In the world of clean technology, we often see new renewable energy ideas that could provide large amounts of power, but we also see lots of ideas for generating smaller amounts of energy for say charging devices or powering lighting. This latest idea from a Wake Forest University sophomore, is one of the latter. Yinger ‘Eagle’ Jin has been testing a wave energy harnessing technology he built in the school’s pool to see how much energy swimmers could generate during the day.

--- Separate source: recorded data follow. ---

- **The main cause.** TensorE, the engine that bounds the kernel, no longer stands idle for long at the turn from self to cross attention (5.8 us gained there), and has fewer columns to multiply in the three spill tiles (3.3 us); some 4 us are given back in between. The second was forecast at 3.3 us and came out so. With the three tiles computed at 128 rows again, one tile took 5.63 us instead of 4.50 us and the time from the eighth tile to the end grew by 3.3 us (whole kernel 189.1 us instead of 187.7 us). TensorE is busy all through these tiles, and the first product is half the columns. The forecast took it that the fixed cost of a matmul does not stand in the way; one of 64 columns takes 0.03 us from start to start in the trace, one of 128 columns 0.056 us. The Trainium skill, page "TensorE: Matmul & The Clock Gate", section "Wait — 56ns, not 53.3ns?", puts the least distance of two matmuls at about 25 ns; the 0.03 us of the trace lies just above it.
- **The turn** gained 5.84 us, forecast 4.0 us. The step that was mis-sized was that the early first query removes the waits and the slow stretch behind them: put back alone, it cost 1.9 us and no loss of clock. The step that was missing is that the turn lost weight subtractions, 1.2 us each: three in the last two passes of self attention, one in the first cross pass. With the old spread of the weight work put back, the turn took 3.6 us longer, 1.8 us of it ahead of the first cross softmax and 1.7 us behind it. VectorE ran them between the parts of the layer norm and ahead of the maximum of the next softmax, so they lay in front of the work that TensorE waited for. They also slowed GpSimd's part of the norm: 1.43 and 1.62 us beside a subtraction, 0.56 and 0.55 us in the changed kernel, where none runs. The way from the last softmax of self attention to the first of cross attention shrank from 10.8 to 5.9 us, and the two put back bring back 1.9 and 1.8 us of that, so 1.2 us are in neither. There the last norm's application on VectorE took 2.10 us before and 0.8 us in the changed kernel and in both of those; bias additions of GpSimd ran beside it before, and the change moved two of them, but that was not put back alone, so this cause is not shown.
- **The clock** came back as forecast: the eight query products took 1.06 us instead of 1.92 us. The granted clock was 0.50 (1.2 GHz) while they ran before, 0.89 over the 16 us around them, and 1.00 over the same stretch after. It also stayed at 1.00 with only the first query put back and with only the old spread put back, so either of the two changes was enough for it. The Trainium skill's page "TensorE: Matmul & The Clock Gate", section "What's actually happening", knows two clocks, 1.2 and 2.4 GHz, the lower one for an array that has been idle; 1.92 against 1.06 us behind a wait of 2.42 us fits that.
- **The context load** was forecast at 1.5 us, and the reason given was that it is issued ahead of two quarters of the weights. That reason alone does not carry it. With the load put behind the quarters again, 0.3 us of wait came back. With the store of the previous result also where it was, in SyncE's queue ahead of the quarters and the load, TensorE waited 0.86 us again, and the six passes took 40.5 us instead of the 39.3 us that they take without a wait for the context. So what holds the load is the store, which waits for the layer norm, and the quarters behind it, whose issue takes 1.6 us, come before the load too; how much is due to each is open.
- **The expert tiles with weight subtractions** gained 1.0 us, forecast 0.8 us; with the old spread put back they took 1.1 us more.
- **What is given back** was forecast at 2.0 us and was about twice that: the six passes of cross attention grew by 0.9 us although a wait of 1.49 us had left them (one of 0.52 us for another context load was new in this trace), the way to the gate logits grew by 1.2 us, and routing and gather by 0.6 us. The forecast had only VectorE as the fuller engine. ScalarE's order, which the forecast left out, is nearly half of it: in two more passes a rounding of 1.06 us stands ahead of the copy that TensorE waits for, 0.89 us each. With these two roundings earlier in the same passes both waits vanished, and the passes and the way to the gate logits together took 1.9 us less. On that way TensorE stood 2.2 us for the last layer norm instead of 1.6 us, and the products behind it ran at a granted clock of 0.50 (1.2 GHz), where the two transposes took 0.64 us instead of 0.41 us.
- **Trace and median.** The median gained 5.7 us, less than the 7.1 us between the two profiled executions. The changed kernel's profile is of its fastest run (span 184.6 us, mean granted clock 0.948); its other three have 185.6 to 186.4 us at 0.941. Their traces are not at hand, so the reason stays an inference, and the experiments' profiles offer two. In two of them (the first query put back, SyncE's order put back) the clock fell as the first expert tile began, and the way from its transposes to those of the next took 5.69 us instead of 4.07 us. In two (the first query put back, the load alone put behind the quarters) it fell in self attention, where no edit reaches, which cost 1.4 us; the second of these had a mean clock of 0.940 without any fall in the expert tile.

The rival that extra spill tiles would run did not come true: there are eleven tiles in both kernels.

The university says, “Jin constructed an oscillating water column, one of the most productive wave energy converters available, to test the amount of electricity that could feasibly be produced by the pool’s waves. It uses a large volume of moving water (in the case of Wake Forest’s Reynolds Gym pool, the waves generated by daily swimmers) as a piston in a cylinder. Air is forced out of the column as a wave rises and fresh air is drawn in as the wave falls. This movement of air turns a turbine at the top of the column, which ultimately converts the wave energy to electricity.”
“We are talking a very small scale, but recreational swimmers produce a decent amount of waves,” Jin said. “The concept is similar to the idea that at a regular gym you have exercise bikes that are powered by someone spinning the pedals.”

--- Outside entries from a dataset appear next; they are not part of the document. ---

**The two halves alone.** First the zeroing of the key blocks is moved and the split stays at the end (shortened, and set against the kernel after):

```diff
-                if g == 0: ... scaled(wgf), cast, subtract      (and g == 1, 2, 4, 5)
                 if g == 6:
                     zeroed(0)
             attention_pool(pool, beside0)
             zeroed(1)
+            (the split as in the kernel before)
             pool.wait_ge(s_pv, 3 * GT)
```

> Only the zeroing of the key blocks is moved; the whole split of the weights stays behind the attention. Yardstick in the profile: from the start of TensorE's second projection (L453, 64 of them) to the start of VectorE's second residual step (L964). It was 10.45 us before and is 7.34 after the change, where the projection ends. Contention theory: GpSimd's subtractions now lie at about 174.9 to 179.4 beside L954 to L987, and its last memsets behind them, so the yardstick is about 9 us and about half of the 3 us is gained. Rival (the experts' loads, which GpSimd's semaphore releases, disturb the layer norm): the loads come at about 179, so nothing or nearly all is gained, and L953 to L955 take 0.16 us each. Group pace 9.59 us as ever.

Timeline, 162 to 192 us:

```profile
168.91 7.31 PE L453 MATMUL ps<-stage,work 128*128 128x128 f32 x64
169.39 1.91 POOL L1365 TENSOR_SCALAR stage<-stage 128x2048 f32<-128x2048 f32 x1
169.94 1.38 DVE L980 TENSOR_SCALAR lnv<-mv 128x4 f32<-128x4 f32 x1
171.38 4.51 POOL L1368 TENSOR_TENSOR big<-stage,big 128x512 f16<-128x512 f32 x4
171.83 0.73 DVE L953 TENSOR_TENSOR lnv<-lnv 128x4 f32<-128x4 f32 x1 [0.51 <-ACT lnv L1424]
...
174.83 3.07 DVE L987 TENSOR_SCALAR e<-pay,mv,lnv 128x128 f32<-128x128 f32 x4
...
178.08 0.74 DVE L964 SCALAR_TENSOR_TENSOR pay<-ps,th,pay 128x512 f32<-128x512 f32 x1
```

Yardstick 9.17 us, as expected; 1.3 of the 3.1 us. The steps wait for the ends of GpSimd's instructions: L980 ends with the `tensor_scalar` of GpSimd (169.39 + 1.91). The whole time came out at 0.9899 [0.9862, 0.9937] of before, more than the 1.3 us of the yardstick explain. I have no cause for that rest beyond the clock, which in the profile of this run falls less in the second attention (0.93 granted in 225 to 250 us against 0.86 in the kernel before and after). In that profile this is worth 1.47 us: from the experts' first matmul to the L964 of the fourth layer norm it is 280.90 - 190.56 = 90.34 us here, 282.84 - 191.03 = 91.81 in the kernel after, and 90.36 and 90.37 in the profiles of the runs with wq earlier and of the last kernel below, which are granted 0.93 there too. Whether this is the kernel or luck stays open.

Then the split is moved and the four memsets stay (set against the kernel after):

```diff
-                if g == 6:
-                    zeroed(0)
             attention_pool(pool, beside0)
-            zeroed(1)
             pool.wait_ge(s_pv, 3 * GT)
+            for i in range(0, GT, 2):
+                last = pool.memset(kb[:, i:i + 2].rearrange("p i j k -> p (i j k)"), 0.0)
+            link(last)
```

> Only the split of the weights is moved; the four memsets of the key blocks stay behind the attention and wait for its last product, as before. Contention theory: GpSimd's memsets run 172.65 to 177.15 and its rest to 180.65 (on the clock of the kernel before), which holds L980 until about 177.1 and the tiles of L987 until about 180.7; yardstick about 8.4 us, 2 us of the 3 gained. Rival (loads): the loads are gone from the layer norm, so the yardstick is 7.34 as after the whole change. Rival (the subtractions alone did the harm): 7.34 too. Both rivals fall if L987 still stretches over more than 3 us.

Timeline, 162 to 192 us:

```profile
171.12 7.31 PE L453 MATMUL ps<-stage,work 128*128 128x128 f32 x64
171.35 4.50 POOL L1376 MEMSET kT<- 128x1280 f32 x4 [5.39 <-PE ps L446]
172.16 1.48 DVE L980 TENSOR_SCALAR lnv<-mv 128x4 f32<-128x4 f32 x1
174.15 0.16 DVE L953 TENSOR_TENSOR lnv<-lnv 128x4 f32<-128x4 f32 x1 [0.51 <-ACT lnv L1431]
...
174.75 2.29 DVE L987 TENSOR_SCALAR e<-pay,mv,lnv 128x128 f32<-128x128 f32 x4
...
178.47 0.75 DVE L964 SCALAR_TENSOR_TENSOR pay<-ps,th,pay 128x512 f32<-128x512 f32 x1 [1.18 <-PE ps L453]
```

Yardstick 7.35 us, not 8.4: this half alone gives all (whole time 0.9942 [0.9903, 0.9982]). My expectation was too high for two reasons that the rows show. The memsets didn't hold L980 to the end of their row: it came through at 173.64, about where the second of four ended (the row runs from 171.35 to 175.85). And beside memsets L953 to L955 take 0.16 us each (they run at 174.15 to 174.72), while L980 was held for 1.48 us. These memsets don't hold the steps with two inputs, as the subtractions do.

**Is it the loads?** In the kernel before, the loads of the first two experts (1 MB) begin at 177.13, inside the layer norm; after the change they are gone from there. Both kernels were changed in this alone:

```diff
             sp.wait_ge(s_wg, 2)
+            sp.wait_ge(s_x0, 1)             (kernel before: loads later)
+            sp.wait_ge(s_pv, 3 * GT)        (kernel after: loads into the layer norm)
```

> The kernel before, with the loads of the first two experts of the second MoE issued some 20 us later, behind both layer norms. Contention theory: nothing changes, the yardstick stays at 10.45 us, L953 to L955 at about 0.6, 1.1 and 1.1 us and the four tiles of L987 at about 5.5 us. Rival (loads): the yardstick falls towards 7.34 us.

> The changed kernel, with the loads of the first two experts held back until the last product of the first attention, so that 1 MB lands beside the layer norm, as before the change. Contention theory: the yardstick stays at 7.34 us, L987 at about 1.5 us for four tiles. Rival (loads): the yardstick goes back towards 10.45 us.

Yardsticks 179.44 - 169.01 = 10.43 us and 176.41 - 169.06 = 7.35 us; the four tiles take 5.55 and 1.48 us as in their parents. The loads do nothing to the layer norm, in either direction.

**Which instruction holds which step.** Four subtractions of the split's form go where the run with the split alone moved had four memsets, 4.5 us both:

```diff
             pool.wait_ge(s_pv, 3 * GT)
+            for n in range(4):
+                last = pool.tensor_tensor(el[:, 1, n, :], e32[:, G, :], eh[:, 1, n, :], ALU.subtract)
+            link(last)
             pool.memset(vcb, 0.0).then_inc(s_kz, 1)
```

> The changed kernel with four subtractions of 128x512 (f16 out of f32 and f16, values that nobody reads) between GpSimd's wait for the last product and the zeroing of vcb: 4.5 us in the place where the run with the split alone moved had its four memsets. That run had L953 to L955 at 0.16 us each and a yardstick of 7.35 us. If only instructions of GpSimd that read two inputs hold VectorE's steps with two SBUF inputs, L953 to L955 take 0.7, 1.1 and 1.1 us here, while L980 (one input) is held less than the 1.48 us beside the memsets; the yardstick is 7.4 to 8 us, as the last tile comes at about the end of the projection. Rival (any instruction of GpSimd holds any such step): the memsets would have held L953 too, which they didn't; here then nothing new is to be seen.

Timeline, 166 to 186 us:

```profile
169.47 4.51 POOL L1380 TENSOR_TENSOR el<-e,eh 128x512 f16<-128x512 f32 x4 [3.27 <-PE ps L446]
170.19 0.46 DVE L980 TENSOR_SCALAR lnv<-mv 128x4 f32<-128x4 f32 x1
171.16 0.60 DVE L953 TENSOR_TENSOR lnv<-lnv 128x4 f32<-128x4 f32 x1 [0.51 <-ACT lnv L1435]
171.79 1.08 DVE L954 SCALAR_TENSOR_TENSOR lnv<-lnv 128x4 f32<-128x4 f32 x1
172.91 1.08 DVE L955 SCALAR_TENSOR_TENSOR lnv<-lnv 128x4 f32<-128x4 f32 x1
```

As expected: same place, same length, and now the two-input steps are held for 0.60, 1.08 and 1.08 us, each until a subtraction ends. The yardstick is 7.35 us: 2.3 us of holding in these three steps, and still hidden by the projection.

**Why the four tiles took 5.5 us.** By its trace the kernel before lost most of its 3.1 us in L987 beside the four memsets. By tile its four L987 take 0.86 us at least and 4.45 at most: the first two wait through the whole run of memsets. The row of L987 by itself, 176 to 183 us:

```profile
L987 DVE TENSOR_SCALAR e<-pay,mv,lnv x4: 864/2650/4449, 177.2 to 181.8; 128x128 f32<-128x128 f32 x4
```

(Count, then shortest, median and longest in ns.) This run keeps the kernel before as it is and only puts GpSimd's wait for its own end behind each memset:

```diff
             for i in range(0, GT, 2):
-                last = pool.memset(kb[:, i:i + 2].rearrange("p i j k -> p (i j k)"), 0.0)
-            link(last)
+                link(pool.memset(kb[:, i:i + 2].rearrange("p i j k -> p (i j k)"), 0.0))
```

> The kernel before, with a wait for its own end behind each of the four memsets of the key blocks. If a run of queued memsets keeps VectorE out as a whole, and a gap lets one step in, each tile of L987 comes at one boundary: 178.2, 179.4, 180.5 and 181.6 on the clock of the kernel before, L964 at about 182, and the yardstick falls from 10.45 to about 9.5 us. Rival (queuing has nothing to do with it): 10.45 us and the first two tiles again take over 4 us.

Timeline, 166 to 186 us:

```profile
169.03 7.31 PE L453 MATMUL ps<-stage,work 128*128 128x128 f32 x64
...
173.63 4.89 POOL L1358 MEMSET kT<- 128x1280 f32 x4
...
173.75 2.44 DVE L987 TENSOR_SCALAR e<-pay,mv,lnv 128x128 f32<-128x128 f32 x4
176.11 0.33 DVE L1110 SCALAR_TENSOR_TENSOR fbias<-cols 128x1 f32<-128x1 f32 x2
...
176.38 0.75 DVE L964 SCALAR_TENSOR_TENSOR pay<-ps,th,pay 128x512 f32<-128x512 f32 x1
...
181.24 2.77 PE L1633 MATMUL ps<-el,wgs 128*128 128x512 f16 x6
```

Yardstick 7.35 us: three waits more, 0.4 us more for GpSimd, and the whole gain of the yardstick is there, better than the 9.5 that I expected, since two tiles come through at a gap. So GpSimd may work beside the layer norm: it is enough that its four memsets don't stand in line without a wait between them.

Jin found that an average of 10 people swim per hour for the 10 hours a day that the pool is open. He calculated that if each person swims butterfly stroke, the swimmers would generate enough waves to produce 10 kilowatt-hours of electricity a day, or enough to power 10 100-watt bulbs for a day.

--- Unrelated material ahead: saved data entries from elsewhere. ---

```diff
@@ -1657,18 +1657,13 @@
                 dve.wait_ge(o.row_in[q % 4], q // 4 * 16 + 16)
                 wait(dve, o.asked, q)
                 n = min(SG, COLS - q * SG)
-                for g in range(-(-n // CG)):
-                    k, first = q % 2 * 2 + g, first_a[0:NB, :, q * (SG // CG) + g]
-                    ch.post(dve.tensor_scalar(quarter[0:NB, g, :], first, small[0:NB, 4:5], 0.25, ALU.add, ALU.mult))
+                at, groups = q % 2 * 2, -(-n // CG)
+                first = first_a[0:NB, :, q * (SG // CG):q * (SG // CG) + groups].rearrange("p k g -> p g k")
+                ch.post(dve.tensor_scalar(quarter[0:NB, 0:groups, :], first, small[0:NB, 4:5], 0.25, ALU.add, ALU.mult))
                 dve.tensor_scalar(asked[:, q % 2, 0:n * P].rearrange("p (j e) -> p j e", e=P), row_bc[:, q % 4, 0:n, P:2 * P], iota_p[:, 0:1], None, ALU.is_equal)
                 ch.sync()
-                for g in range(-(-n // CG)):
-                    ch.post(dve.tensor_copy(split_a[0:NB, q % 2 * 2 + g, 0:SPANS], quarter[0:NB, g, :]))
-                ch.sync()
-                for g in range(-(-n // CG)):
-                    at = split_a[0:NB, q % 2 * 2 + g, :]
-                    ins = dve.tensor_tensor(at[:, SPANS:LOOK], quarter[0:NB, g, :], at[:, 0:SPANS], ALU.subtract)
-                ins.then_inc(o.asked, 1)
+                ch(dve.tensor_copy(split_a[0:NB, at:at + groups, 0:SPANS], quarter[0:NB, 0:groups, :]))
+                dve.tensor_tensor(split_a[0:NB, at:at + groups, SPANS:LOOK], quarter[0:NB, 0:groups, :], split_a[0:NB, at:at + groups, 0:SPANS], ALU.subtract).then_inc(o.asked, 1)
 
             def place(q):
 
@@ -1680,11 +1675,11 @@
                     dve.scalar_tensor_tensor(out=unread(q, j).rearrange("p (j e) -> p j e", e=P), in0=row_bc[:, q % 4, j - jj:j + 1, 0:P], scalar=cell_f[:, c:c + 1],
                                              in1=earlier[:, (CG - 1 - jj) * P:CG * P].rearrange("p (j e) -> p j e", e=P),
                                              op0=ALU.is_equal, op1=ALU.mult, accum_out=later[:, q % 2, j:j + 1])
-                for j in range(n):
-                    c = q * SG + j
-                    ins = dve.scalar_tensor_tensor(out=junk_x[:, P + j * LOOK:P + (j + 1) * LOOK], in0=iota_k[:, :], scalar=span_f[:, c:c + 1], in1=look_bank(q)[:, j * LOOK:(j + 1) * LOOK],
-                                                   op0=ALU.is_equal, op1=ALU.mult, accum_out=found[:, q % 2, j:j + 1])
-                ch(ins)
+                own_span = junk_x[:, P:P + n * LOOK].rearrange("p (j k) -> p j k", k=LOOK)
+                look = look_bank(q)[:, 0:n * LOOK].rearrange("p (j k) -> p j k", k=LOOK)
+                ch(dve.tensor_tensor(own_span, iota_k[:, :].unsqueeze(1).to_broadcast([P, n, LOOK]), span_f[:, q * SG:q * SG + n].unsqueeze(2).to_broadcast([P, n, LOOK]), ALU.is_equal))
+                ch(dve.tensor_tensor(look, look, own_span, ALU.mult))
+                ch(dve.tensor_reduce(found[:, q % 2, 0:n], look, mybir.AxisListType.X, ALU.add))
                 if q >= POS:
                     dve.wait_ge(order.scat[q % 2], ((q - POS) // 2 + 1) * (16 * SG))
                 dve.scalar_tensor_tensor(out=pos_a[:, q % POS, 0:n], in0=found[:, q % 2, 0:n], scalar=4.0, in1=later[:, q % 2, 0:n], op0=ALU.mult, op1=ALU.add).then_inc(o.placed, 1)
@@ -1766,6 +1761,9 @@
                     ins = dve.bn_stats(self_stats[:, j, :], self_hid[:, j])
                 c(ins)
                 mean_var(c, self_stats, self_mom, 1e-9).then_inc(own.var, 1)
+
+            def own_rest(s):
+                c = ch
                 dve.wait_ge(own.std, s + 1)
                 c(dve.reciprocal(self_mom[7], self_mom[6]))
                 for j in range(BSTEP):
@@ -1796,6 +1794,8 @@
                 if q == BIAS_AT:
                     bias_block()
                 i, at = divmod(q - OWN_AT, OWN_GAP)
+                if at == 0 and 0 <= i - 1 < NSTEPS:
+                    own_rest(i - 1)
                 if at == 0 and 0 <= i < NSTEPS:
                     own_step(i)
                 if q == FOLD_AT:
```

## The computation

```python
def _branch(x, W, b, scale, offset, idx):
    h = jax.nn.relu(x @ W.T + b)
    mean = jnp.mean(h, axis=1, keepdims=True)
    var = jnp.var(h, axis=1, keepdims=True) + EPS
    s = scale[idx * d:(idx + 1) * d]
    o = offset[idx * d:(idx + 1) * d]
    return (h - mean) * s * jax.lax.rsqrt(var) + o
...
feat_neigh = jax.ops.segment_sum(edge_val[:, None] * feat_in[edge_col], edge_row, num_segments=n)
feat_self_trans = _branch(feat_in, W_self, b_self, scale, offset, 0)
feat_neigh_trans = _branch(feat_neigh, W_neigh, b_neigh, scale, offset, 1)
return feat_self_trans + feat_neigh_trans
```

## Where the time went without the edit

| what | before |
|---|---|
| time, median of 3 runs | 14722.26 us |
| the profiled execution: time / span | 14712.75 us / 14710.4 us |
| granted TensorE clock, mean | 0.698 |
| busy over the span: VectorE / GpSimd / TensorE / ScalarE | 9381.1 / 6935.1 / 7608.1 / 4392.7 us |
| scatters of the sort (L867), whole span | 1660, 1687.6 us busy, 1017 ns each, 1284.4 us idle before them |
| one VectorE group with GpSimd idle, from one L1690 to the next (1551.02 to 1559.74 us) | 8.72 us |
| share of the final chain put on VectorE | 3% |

Jin’s project has a greater purpose beyond just generating electricity from swimmers’ waves. The mathematical model Jin and his mathematics professor Sarah Mason developed to measure the energy output from the waves can also be applied in bigger water sources than the pool.
“There is certainly room for continuation in Eagle’s project; in particular one publishable goal is to calculate how much energy could be produced through wave energy off the coast of North Carolina,” Mason said. “We have computed rough estimates but would need to factor in more details and be more precise if we wanted to get an accurate prediction.”